Why we turn off Zoom’s background noise filter
When dealing with any kind of digital media – audio, video, or still images – we always want to capture the source material in its rawest form. Imagine taking a photo with an Instagram filter already baked into the image. If you wanted to make adjustments to that image, you’re putting a filter on a filter, which will result in a lower-quality image.
The same is true of audio. As podcast editors, we want to deal with the human voice in its raw form, so we can make adjustments to it ourselves, that match our workflow, and the sound we want to create. That will include background noise reduction, but at a far higher quality level than what Zoom can provide. Zoom’s noise reduction is far more aggressive than we’re likely to need, and because it’s focusing on making people intelligible, it can remove some frequencies we want to preserve.
Zoom’s filter is intended to remove things like dogs barking and people typing. Ideally these shouldn’t happen while a guest is speaking. If they happen while someone else is speaking, we can remove that part of the audio since everyone’s on a separate track. If a dog started barking in the room of the person speaking, not even Zoom would be able to fix it.
You and your guest should feel free re-enable Zoom’s background noise filter after the call. It’s perfect for its intended use – it’s just too aggressive for our purposes.
Why we enable “High fidelity music mode”
Zoom’s high fidelity mode increases the audio bitrate to 96kbps for mono recordings. That’s not the highest possible quality, but it’s pretty good for our purposes. Most podcast audio only needs to be 64kbps mono, since the human voice is mono, not stereo. That gives us a little bit of headroom to play with, so the audio doesn’t sound double-compressed.
You probably won’t notice a huge difference, but it will help with some of the higher-pitched sounds like Ss, and it usually copes better with low-volume audio.
Why we disable echo cancellation
Echo cancellation is the way Zoom tries to cope with people on a call who aren’t wearing headphones, which is how most of us, most of the time. It works on each person’s computer by listening to the sounds of the call coming from the speaker (as it’s picked up by the mic), and digitally removing it. This has to be done live, so it can sometimes be a little clumsy, and doesn’t always work. If you’ve heard yourself back half-a-second later while speaking on a Zoom call, that’s because someone’s echo cancellation isn’t working.
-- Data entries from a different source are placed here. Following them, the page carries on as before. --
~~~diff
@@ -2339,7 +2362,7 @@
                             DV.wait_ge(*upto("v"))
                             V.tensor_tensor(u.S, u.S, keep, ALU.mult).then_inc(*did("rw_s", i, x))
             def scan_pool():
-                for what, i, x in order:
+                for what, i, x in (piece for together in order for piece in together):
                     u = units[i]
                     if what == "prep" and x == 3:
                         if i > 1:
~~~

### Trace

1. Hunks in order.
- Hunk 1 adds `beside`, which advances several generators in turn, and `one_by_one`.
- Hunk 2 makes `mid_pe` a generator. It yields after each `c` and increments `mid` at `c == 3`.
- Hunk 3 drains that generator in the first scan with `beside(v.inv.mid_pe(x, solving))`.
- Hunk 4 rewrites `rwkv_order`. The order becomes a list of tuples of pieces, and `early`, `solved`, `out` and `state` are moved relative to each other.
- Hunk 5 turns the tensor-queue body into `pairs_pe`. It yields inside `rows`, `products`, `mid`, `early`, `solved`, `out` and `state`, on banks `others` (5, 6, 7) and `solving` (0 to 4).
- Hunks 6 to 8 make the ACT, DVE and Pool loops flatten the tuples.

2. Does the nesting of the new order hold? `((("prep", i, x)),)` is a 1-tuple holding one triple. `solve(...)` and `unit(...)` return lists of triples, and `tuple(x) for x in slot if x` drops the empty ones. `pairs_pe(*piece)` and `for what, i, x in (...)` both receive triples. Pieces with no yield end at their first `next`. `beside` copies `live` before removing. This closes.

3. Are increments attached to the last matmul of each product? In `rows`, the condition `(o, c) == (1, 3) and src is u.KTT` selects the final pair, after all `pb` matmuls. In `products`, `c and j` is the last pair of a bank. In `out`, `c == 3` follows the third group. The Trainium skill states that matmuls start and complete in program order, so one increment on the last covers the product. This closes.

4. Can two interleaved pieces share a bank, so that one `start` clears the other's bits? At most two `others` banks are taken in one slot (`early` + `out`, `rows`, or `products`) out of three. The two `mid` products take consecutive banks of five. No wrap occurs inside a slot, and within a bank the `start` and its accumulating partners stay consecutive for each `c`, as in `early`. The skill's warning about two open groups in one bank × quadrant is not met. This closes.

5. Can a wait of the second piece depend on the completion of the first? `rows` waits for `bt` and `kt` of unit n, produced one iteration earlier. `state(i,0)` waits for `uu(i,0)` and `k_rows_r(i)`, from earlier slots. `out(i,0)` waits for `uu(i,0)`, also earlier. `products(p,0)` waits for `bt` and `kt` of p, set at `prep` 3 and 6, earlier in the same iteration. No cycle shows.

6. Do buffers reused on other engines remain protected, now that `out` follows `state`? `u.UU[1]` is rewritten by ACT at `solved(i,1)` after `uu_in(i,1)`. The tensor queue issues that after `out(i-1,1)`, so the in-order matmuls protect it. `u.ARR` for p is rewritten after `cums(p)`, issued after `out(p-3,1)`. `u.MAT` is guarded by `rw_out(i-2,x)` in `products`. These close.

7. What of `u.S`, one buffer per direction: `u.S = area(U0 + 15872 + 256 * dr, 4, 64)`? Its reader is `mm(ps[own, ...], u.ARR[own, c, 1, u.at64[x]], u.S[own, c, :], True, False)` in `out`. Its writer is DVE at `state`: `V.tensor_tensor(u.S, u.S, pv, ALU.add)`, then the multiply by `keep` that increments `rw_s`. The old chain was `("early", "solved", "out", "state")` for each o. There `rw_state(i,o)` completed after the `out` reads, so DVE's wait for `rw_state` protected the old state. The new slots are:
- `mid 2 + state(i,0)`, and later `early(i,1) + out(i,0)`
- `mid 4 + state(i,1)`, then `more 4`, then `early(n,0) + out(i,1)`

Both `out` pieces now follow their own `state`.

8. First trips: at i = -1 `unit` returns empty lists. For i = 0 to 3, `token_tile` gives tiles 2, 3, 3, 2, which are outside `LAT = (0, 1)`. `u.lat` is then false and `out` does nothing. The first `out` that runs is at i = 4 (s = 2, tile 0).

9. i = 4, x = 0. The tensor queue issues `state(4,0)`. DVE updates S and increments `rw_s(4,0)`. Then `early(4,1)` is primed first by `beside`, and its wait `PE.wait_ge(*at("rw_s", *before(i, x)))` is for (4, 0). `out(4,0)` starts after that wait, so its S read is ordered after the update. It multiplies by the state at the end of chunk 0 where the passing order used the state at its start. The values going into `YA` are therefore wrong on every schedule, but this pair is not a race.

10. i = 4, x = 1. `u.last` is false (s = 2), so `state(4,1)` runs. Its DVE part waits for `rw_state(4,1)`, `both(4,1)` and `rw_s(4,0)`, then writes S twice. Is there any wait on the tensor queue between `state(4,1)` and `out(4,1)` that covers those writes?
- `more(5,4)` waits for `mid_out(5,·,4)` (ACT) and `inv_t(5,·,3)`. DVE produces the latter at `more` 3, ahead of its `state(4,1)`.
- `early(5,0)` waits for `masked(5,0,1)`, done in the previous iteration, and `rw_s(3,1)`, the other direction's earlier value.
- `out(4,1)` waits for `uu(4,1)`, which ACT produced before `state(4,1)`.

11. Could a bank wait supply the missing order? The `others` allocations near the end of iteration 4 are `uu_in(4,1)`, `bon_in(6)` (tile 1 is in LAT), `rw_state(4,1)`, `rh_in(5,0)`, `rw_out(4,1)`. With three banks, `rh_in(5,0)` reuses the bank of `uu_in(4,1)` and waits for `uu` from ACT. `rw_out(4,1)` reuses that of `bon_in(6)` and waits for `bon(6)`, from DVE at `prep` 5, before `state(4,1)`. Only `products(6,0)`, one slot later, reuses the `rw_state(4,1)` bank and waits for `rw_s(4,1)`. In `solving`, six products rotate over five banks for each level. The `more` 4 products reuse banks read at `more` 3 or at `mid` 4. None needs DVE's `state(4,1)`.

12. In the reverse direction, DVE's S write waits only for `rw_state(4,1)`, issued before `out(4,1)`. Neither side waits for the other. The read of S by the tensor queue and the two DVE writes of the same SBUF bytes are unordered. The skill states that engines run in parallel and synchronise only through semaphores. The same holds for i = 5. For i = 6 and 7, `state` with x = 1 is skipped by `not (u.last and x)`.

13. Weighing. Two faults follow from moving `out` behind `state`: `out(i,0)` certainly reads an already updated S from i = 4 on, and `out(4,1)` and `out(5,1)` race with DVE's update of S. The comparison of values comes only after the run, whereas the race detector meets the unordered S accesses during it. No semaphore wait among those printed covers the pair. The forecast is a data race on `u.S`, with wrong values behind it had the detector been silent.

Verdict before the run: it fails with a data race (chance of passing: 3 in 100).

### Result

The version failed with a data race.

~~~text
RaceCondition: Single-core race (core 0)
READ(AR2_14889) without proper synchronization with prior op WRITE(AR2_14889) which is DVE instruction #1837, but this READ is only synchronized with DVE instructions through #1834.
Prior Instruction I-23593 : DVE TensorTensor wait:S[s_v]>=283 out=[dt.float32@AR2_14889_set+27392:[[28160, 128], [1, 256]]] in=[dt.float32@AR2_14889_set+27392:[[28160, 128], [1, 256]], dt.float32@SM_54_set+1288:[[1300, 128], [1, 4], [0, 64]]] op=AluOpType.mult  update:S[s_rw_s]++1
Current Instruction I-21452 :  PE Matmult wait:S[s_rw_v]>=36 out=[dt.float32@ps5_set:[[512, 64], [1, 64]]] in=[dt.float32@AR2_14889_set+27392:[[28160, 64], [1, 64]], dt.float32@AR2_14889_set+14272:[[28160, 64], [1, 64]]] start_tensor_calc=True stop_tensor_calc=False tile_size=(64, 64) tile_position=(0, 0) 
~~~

We want Zoom to make as few changes to our audio as possible, and avoid it mistaking crosstalk for audio it should remove. There might be a good reason why two or more people are speaking at the same time, but with echo cancellation turned on, it’s like trying to squeeze three people into a cat flap.
We can safely disable echo cancellation because you and your guests are wearing headphones. Right? If someone isn’t wearing headphones, you’ll have a nightmare in editing, because their track will contain their voice and everyone else’s. As politely as you can, you should insist that every participant wears headphones. Cheap ones are fine, and fashion or vanity aren’t excuses (you’d be surprised how often it comes up).
Why we turn off stereo sound
The human voice is mono, as are musical instruments and anything that has a single point of origin. You might choose to use stereo panning later to distinguish one voice from another, but when you’re recording the human voice over the Internet, recording in stereo is using up twice the bandwidth it needs to.